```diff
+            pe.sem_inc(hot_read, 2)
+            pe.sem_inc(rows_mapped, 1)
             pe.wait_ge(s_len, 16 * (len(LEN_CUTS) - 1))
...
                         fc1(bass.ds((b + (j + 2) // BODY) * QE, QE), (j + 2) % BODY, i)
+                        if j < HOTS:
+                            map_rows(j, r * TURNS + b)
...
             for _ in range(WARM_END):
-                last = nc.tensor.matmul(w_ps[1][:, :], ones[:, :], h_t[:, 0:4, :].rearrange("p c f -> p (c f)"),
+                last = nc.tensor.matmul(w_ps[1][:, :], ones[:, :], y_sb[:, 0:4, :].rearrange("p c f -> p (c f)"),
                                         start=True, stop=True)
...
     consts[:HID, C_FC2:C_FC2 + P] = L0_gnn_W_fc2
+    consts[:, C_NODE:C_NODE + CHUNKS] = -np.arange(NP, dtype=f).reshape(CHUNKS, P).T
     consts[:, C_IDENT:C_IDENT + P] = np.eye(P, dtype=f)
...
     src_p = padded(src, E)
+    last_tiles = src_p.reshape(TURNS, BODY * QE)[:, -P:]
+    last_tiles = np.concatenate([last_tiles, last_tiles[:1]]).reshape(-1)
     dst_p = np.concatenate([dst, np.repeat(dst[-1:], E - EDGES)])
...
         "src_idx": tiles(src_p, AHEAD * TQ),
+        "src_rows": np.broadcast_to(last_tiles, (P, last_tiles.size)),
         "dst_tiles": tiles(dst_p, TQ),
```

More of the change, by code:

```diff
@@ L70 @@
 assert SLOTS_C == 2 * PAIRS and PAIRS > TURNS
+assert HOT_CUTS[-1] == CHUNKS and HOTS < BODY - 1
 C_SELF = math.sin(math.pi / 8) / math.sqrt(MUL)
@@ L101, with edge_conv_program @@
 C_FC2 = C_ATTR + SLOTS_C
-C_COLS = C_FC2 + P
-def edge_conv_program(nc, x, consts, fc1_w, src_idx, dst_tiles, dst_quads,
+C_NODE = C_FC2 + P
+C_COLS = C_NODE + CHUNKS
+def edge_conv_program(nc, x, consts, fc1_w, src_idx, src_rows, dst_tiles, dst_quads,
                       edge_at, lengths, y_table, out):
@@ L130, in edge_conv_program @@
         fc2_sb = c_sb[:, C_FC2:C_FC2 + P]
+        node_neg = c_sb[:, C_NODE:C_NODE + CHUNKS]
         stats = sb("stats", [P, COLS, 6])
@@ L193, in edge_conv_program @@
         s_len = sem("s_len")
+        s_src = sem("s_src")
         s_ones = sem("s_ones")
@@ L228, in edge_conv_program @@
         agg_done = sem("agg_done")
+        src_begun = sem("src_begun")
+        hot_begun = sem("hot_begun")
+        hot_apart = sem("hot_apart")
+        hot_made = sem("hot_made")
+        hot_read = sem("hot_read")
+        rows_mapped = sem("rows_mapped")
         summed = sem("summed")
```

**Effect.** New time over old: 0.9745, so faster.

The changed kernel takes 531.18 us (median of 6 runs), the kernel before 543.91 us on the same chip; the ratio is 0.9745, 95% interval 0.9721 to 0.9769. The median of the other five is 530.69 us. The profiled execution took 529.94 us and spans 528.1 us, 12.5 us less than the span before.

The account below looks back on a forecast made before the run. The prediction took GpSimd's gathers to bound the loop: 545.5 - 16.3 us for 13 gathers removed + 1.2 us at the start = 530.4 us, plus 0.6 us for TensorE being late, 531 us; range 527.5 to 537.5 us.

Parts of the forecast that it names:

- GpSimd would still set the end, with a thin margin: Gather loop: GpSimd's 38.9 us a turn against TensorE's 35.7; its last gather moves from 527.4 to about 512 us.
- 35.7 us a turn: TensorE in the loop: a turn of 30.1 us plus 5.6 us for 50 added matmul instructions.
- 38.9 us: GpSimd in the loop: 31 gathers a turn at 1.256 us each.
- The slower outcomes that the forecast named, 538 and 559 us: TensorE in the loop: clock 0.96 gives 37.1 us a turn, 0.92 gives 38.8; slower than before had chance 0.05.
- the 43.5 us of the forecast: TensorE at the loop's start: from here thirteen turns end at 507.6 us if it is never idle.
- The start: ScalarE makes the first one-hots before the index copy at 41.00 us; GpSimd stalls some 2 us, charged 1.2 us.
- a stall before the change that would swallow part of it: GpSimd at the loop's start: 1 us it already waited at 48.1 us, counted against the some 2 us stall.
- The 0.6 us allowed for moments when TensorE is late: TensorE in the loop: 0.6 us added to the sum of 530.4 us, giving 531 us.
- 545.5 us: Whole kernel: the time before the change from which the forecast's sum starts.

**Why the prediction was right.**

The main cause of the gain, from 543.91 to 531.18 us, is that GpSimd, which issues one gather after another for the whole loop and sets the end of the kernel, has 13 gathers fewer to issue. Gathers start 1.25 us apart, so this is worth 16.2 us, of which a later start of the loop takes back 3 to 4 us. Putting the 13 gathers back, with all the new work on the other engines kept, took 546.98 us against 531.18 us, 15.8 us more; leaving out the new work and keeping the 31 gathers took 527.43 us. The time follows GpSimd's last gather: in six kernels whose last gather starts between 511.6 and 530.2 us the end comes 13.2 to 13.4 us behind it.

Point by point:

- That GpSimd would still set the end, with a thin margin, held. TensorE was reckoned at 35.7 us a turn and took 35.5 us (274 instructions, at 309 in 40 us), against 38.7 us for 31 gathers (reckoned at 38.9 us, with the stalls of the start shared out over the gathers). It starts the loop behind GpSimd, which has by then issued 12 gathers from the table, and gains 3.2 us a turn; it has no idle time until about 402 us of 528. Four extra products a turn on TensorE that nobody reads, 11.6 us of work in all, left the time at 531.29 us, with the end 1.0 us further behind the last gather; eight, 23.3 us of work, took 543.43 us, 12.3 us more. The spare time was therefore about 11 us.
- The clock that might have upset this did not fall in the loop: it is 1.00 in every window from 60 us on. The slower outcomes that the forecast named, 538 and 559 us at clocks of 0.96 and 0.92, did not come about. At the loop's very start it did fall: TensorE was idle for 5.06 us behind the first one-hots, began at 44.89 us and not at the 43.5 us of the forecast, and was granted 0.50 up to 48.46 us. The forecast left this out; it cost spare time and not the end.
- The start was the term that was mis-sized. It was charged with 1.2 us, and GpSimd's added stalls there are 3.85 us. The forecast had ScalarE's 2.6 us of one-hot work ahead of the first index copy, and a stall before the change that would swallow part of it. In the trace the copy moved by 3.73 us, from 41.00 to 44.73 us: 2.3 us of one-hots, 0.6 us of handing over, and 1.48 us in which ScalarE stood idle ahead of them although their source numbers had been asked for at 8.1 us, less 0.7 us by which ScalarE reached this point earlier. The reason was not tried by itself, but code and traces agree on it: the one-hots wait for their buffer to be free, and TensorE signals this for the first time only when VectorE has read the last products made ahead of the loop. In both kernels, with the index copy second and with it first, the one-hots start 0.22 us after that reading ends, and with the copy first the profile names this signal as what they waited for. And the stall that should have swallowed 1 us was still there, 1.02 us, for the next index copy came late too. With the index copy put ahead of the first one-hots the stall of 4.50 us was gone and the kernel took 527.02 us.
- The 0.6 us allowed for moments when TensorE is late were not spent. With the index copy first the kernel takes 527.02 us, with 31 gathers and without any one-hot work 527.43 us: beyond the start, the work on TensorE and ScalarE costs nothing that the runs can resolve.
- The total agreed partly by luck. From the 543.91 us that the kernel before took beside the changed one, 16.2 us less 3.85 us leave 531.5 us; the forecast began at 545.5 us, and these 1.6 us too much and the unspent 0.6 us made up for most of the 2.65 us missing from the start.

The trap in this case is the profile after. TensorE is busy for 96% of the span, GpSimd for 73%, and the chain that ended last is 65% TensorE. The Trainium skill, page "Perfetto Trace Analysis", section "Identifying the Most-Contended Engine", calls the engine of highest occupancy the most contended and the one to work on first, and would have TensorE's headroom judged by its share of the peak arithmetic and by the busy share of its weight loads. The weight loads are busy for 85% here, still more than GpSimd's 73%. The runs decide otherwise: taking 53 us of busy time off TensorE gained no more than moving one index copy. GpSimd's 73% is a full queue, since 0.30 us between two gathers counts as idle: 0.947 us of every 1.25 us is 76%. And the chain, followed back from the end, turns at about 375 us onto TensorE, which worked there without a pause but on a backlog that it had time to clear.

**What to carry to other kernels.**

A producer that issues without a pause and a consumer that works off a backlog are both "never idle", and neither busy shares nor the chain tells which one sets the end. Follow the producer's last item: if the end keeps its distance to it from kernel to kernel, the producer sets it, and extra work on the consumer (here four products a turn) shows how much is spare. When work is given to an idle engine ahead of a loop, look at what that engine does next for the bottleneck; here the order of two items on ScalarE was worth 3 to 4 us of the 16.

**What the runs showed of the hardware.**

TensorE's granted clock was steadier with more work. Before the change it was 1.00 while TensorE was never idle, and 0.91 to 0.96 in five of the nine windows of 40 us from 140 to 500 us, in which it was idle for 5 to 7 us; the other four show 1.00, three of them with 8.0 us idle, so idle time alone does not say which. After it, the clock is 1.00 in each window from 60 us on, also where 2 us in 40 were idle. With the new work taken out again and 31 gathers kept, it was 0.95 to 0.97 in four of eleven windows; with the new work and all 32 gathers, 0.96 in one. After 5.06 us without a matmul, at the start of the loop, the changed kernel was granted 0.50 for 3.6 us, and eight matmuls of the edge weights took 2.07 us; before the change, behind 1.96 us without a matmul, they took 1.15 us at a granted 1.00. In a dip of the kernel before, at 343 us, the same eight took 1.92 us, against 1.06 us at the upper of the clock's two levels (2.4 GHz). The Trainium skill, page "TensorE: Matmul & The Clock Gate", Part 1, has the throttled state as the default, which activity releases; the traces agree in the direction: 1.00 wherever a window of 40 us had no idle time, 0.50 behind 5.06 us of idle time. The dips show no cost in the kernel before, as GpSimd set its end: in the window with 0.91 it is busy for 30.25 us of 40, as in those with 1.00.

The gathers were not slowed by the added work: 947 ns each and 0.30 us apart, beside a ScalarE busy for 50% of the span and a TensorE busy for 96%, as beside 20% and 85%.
────────────────────
▶ **TASK REQUIREMENTS**: Every line of the listing that includes the word "assert" must be copied.

▶ **REPLY TO THE EXERCISE**:
 assert SLOTS_C == 2 * PAIRS and PAIRS > TURNS
+assert HOT_CUTS[-1] == CHUNKS and HOTS < BODY - 1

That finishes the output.